Open data has been an ambition of the European Union for several years now.
A report from the European Data Portal a few years ago projected that the market would be worth some €75 billion by now. It went on to highlight that adoption was varied across Europe, with progress generally limited due to various political and legal barriers in place.
A sign of the progress made since then was demonstrated by the launch of a new European data governance strategy, which highlights the desire for the EU to facilitate the use and even the monetization of citizens’ data. The strategy paper outlines a five-year program of measures and investments that the European Commission will roll out over the coming years. The strategy is significant as it marks a pivot away from being purely interested in protecting citizens’ data.
The new European data strategy seems to focus on the principle of promoting data sharing among citizens almost as a civic duty.
Arguably the landmark development in the strategy is the development of a pan-European marketplace for our personal data via a data trust, which will manage citizen’s data on their behalf.
Europe’s Trusts Project
The project underlines the value inherent in data, and how the EU regards citizen’s personal data as a key asset for the continent. The notion that the utilization of this data is something citizens should be compelled to give up pro bono, however, undermines any intentions to regulate the industry. At the same time, it’s also beholden upon the Commission to govern the data in such a way as to successfully engender trust in the project among citizens.
The first milestone in the strategy is The Trusts Project, which aims to be implemented by 2022. It has a relatively meager budget of just €7 million but aims for that money to go far, with the development of a pan-European pool of both personal and non-personal data.
The Trusts Project will provide a one-stop-shop for governments, businesses, and other organizations that want to access data about European citizens.
As one might expect after the successful rollout of GDPR, there are limits to the project, not least in the imposition that global tech giants will be unable to store or even move Europeans’ data. Rather, they will only gain access to that data through the auspices of the Trust.
A data trust for 500 million EU citizens
Each citizen will be able to collect what the Commission refers to as ‘data dividends’, which are not especially well defined but are believed to include the potential for monetary or other payments from organizations that make use of their personal data.
The hope is that the 500 million or so citizens of the EU will help to produce arguably the most valuable data resource in the world.
Having so much personal data held on public servers and managed by data trusts has obvious security implications, and the Commission claims to be working to ensure the most robust security measures will be in place to protect citizen’s data. It’s clear that their overriding aim, however, is to help European governments and organizations really extract value from the huge quantity of data generated across the continent, with this ultimately benefiting citizens via the delivery of better services.

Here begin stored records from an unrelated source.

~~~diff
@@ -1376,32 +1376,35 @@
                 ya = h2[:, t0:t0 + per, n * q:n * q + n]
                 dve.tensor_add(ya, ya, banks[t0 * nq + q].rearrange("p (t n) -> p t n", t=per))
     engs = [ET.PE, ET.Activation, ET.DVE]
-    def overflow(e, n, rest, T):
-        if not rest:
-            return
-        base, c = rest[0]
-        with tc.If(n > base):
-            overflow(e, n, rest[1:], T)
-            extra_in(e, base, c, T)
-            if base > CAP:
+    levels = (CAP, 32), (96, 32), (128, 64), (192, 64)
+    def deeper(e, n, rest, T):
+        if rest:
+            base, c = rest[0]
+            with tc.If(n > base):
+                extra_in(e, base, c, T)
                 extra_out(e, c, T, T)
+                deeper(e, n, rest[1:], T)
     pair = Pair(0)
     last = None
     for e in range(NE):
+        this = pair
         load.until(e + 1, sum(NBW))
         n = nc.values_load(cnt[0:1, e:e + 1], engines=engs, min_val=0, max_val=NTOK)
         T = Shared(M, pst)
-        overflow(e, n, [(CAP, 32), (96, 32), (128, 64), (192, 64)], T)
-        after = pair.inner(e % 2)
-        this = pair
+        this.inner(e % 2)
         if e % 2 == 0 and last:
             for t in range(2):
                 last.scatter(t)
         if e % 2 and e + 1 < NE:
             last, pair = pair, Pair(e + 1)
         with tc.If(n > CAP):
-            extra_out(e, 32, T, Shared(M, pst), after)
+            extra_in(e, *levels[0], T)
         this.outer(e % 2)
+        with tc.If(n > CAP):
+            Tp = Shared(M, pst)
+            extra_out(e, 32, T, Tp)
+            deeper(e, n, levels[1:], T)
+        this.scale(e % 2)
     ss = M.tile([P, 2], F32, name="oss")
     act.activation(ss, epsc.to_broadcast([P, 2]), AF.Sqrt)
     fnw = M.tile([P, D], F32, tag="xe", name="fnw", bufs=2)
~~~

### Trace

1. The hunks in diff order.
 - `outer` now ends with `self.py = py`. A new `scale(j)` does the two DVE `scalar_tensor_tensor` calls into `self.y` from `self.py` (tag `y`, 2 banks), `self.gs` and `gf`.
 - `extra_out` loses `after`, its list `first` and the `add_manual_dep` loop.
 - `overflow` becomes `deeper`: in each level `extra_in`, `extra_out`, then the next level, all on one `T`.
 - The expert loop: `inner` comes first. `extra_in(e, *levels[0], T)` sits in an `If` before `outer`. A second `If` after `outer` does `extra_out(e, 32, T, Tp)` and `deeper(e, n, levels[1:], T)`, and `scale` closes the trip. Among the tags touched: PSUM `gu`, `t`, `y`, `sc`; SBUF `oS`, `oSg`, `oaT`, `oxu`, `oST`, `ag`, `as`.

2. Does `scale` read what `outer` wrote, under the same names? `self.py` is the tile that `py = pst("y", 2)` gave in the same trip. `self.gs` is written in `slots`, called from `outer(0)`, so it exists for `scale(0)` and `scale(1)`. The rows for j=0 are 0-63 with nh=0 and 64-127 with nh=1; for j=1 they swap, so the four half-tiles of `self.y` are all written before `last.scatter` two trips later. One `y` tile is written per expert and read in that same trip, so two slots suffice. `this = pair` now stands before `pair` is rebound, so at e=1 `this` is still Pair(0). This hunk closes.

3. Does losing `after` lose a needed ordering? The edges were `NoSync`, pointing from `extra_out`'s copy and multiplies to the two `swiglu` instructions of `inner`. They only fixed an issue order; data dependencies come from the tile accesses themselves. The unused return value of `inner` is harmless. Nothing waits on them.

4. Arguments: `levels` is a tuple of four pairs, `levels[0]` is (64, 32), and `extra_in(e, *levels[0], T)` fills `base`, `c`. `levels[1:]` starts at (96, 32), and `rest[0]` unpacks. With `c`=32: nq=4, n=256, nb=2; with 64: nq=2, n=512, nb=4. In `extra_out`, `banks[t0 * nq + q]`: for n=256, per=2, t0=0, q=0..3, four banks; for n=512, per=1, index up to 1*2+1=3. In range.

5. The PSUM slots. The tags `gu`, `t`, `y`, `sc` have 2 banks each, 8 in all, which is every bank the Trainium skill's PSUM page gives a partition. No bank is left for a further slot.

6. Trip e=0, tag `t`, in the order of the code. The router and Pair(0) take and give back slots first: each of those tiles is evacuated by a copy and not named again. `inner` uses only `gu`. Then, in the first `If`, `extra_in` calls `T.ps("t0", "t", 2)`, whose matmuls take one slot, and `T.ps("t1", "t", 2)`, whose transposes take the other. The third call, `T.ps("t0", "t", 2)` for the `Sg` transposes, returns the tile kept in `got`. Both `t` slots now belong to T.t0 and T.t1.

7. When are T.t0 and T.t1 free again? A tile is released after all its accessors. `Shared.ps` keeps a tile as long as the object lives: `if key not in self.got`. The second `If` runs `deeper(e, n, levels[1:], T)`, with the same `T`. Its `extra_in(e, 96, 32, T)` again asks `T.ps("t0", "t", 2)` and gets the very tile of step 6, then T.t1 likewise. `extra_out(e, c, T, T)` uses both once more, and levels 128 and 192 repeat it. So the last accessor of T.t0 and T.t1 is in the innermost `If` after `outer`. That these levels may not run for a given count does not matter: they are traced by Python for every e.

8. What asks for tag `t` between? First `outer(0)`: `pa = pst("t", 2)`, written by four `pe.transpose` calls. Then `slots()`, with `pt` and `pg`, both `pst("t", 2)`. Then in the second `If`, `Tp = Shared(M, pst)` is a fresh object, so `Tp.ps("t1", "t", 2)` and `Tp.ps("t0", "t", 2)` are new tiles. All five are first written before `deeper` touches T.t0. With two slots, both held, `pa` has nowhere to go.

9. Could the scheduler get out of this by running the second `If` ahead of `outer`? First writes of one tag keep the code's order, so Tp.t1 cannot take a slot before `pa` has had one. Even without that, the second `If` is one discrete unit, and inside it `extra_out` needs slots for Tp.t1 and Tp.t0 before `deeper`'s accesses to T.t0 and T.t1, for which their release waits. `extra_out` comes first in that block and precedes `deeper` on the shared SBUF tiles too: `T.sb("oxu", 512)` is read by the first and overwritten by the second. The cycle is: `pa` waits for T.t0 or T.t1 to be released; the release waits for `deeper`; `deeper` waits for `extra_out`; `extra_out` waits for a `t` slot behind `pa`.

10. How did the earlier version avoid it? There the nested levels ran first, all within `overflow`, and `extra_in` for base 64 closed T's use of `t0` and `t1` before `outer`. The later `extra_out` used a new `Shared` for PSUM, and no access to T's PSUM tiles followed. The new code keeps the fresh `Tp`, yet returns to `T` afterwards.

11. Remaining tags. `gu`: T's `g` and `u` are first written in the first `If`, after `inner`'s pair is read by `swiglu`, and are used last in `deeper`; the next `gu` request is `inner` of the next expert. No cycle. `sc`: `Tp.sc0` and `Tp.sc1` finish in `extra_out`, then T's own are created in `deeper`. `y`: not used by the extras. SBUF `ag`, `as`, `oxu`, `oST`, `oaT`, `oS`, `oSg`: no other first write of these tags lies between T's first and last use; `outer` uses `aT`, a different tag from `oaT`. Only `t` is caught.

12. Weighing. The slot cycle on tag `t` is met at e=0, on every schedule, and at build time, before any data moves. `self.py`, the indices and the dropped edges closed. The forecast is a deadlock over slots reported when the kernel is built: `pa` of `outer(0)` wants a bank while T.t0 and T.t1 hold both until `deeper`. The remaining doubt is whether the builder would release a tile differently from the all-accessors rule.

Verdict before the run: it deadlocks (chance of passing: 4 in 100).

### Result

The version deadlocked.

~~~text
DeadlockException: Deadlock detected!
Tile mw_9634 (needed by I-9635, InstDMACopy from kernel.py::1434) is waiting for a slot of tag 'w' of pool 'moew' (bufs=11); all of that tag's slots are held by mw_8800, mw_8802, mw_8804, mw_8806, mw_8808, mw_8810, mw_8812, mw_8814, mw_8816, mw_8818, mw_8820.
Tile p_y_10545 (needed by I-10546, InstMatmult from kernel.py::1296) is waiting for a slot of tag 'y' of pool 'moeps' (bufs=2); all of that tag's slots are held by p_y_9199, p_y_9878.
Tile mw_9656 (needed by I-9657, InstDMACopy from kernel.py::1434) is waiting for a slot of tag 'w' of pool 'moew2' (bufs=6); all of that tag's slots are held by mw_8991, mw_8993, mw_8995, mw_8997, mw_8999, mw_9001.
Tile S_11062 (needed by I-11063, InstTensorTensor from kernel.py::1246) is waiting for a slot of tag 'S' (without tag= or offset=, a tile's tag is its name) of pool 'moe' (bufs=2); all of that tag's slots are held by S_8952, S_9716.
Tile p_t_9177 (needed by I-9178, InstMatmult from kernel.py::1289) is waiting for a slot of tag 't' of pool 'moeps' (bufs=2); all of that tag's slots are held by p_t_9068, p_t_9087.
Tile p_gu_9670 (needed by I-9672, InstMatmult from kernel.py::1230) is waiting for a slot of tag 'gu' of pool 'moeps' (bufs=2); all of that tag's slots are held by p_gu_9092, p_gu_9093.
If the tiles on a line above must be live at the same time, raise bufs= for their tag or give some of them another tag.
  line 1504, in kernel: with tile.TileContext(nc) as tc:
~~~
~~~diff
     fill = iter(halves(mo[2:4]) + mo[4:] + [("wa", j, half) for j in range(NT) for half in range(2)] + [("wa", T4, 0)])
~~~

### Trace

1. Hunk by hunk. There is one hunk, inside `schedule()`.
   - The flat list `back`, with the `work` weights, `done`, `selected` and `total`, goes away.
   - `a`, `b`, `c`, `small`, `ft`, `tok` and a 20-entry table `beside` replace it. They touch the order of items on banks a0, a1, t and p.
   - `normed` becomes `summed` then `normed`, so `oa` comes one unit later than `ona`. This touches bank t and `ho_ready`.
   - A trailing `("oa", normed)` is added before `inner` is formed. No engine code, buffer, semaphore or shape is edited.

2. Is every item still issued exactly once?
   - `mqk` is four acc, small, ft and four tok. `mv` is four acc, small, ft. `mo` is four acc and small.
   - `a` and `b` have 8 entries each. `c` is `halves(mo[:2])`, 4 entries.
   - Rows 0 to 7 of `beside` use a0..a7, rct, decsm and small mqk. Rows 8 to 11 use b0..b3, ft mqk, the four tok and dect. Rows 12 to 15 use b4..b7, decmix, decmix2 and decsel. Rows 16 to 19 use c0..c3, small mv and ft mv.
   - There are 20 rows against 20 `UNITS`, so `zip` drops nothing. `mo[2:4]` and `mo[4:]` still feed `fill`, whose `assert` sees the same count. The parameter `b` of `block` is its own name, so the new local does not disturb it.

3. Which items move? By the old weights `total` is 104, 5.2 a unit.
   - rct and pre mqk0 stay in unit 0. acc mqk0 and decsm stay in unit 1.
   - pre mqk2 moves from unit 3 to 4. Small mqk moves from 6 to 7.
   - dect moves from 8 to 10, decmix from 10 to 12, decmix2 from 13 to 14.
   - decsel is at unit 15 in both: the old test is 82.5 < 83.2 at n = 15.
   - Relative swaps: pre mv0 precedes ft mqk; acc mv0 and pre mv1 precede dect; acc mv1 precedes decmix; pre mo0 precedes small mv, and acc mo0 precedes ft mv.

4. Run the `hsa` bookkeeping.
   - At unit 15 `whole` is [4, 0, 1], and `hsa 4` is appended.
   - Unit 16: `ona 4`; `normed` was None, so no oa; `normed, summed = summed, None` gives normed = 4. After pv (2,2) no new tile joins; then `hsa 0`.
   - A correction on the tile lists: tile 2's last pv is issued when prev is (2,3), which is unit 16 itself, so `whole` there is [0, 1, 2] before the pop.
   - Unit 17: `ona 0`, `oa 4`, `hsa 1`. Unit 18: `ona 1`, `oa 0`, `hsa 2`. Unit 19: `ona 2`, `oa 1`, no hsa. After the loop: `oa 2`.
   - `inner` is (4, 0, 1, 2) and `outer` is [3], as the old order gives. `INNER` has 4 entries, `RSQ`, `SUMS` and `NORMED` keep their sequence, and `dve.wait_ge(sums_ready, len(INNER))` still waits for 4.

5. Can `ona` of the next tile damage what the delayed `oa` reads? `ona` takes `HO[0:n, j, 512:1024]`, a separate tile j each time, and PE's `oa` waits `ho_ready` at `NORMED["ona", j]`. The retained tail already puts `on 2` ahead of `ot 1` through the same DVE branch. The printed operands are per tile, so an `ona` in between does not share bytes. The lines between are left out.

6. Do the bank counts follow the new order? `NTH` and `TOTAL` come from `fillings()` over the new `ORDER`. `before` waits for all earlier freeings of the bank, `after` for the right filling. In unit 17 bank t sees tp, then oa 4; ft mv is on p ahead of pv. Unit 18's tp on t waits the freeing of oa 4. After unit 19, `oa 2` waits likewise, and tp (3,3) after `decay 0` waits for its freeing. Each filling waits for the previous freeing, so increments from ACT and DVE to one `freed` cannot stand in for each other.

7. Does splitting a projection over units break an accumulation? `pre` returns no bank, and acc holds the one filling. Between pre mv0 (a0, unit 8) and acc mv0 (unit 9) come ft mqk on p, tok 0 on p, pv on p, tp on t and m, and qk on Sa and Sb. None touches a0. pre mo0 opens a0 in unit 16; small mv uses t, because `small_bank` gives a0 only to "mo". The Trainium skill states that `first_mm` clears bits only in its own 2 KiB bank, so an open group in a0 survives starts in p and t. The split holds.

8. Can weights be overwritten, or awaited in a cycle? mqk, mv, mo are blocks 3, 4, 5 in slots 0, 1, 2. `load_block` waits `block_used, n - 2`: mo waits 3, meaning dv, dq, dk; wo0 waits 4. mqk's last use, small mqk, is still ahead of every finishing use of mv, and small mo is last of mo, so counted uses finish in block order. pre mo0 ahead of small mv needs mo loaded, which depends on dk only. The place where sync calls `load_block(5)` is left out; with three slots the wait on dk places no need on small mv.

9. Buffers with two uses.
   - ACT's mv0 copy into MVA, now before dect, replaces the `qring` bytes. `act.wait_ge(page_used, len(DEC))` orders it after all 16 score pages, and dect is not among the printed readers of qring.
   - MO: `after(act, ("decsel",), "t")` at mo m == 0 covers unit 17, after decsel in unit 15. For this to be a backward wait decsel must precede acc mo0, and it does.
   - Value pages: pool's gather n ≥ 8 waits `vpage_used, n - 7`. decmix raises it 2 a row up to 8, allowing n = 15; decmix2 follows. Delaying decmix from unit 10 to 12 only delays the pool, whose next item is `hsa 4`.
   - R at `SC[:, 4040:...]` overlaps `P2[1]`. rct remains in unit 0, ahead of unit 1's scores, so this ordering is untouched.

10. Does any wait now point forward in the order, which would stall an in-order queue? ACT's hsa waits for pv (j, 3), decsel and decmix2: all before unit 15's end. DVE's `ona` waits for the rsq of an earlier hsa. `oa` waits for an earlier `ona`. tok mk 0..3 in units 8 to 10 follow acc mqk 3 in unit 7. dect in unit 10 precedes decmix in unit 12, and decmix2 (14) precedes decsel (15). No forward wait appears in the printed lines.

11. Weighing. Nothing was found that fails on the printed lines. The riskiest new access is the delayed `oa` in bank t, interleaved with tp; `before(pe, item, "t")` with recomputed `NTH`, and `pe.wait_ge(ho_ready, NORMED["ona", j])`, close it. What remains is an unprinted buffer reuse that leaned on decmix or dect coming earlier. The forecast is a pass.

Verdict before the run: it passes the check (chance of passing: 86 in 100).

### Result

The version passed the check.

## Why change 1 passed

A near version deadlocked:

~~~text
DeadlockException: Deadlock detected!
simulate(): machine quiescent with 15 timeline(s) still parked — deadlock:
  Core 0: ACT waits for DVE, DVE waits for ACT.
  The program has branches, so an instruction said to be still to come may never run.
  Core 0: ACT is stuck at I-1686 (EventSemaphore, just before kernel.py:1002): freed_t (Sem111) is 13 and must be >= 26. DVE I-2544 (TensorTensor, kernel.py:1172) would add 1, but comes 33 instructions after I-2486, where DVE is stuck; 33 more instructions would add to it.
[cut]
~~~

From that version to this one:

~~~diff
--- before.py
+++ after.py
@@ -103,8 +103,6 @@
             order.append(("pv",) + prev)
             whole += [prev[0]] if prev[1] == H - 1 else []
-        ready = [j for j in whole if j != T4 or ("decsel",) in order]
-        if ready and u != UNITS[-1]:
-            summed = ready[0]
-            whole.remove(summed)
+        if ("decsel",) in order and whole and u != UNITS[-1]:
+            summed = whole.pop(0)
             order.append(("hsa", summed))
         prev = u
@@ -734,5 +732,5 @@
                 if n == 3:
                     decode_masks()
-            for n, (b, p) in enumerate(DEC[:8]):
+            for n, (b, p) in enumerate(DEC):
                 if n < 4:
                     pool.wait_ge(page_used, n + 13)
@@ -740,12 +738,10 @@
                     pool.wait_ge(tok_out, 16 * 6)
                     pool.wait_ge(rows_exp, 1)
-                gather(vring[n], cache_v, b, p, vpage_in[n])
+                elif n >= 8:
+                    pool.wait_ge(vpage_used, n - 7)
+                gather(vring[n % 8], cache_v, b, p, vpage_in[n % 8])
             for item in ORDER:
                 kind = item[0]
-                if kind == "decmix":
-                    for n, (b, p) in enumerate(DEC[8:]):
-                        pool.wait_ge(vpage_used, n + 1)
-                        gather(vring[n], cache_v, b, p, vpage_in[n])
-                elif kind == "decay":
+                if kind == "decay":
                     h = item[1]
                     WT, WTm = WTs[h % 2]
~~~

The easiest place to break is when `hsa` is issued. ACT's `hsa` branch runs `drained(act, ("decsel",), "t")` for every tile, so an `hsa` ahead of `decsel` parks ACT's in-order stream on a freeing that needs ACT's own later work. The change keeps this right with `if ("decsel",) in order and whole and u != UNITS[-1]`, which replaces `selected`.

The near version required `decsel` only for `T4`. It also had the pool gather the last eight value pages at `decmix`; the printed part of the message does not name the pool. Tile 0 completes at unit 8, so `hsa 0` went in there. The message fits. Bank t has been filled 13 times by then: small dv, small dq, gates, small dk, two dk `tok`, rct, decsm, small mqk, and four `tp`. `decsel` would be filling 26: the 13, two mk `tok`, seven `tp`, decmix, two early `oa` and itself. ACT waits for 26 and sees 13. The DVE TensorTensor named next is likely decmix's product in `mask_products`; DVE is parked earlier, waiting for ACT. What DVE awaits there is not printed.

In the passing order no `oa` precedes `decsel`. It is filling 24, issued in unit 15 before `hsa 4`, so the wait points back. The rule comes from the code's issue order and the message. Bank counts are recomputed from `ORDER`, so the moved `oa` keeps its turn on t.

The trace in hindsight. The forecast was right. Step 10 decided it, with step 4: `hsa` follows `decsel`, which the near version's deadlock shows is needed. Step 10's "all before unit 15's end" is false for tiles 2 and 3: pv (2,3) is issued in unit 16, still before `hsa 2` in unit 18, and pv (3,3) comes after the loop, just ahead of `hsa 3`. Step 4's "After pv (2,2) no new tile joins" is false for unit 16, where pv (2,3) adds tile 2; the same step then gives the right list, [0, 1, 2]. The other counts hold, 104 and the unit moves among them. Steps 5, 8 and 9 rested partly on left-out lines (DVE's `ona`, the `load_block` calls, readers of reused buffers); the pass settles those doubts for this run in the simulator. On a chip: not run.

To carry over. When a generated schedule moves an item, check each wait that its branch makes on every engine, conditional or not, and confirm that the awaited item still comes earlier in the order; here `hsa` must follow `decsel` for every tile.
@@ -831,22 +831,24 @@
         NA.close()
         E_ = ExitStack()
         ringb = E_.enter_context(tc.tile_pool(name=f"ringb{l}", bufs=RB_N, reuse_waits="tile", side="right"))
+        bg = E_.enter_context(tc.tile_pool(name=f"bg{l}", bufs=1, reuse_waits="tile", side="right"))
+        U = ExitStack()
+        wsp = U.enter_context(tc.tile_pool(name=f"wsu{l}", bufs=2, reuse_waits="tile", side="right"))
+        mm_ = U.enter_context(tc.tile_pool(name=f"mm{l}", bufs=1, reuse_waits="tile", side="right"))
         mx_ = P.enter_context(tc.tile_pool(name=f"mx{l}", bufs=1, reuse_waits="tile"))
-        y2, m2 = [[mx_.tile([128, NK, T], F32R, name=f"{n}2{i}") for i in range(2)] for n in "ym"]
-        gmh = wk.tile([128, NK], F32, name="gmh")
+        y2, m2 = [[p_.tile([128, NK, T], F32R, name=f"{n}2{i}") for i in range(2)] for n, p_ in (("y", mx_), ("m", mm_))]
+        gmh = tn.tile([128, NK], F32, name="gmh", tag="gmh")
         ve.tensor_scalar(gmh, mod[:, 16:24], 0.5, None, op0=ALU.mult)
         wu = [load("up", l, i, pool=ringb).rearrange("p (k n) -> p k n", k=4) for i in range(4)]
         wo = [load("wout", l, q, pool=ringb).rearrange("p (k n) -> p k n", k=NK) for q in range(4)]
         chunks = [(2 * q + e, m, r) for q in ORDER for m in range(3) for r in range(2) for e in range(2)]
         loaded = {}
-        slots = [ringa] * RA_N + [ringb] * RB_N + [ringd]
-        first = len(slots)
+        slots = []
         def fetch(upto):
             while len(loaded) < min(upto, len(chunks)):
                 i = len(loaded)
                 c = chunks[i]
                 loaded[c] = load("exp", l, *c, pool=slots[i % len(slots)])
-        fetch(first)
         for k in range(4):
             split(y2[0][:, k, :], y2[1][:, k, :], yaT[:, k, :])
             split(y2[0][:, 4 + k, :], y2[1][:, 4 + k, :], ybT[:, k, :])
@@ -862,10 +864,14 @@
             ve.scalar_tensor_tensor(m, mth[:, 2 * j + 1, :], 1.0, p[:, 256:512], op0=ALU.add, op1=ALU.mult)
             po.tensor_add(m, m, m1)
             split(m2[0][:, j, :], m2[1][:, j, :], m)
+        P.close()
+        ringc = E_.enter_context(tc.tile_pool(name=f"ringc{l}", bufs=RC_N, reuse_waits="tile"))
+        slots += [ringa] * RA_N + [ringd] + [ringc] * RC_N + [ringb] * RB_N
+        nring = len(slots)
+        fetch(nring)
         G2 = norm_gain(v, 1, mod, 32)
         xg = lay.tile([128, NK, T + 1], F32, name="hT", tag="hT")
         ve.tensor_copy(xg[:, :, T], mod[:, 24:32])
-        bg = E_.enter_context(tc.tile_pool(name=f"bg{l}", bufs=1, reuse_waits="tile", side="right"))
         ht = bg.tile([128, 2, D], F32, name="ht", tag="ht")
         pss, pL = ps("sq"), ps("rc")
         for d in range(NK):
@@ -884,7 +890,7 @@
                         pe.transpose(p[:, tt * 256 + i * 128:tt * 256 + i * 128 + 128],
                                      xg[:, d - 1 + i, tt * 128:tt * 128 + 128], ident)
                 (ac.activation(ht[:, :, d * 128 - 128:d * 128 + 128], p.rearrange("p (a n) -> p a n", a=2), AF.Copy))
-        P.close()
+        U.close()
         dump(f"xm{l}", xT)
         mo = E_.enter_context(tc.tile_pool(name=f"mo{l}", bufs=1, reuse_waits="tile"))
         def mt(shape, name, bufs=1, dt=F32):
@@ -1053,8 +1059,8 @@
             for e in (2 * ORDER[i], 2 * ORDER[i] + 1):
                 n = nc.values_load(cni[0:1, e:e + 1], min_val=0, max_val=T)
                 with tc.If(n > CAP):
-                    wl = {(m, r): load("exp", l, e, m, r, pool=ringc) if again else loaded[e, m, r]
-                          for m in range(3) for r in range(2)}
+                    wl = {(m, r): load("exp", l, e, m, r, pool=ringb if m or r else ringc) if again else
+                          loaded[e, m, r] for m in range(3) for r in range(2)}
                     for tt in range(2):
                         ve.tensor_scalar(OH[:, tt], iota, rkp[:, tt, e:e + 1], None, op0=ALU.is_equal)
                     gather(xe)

The use of data trusts to help securely liberate data was proposed by Sir Tim Berners Lee a few years ago, and it’s a concept that has attracted considerable support. The principle is similar to that of the kind of trusts used to manage things like property, and data trusts can be used for profitable or charitable means.
There have already been a few data trusts developed, with companies like Mastercard and IBM leading the way to help manage clients’ data in the UK and Canada. It’s also a concept that’s being piloted in India to help spur the growth of their technology industry. The inspiration for the EU project comes via Austria, however, who track the information produced about and by citizens via unique identifiers, with the data ultimately stored in public repositories.
Of course, there is no guarantee that the use of data trusts will provide citizens with the kind of transparency they wish for, and each trust is only as strong as the governance that underpins it. In an institution as inherently political as the EU, there is the risk of certain factions gaining more influence over the governance than others, so the devil will almost certainly be in the detail.
A fundamental change for the privacy landscape
This is especially so given the historic friction between public and private sectors, with the EU already issuing numerous fines against American tech giants on anti-trust grounds. There are concerns, therefore, that privacy might be something that’s foregone in an attempt to maximize the utility of the Trust for the organizations and governments that seek to capitalize on it.
We’ve already seen Alphabet’s Sidewalk Labs project hit the buffers after the Canadian government ruled that the trust established to oversee data from the smart city project would give the company undue control over citizens’ data. India’s project has encountered similar opposition after it emerged that the government would gain unrestricted access to the personal information of citizens.
The concept is still in an early stage, and it’s likely that they will eventually come to resemble pension funds, with high levels of regulation to ensure citizens’ rights are not abused. It is unquestionable, however, that the Trusts Project will fundamentally change the privacy landscape not only in Europe, but also globally, and as a result is something that everyone with an interest in privacy should be keeping a close eye on.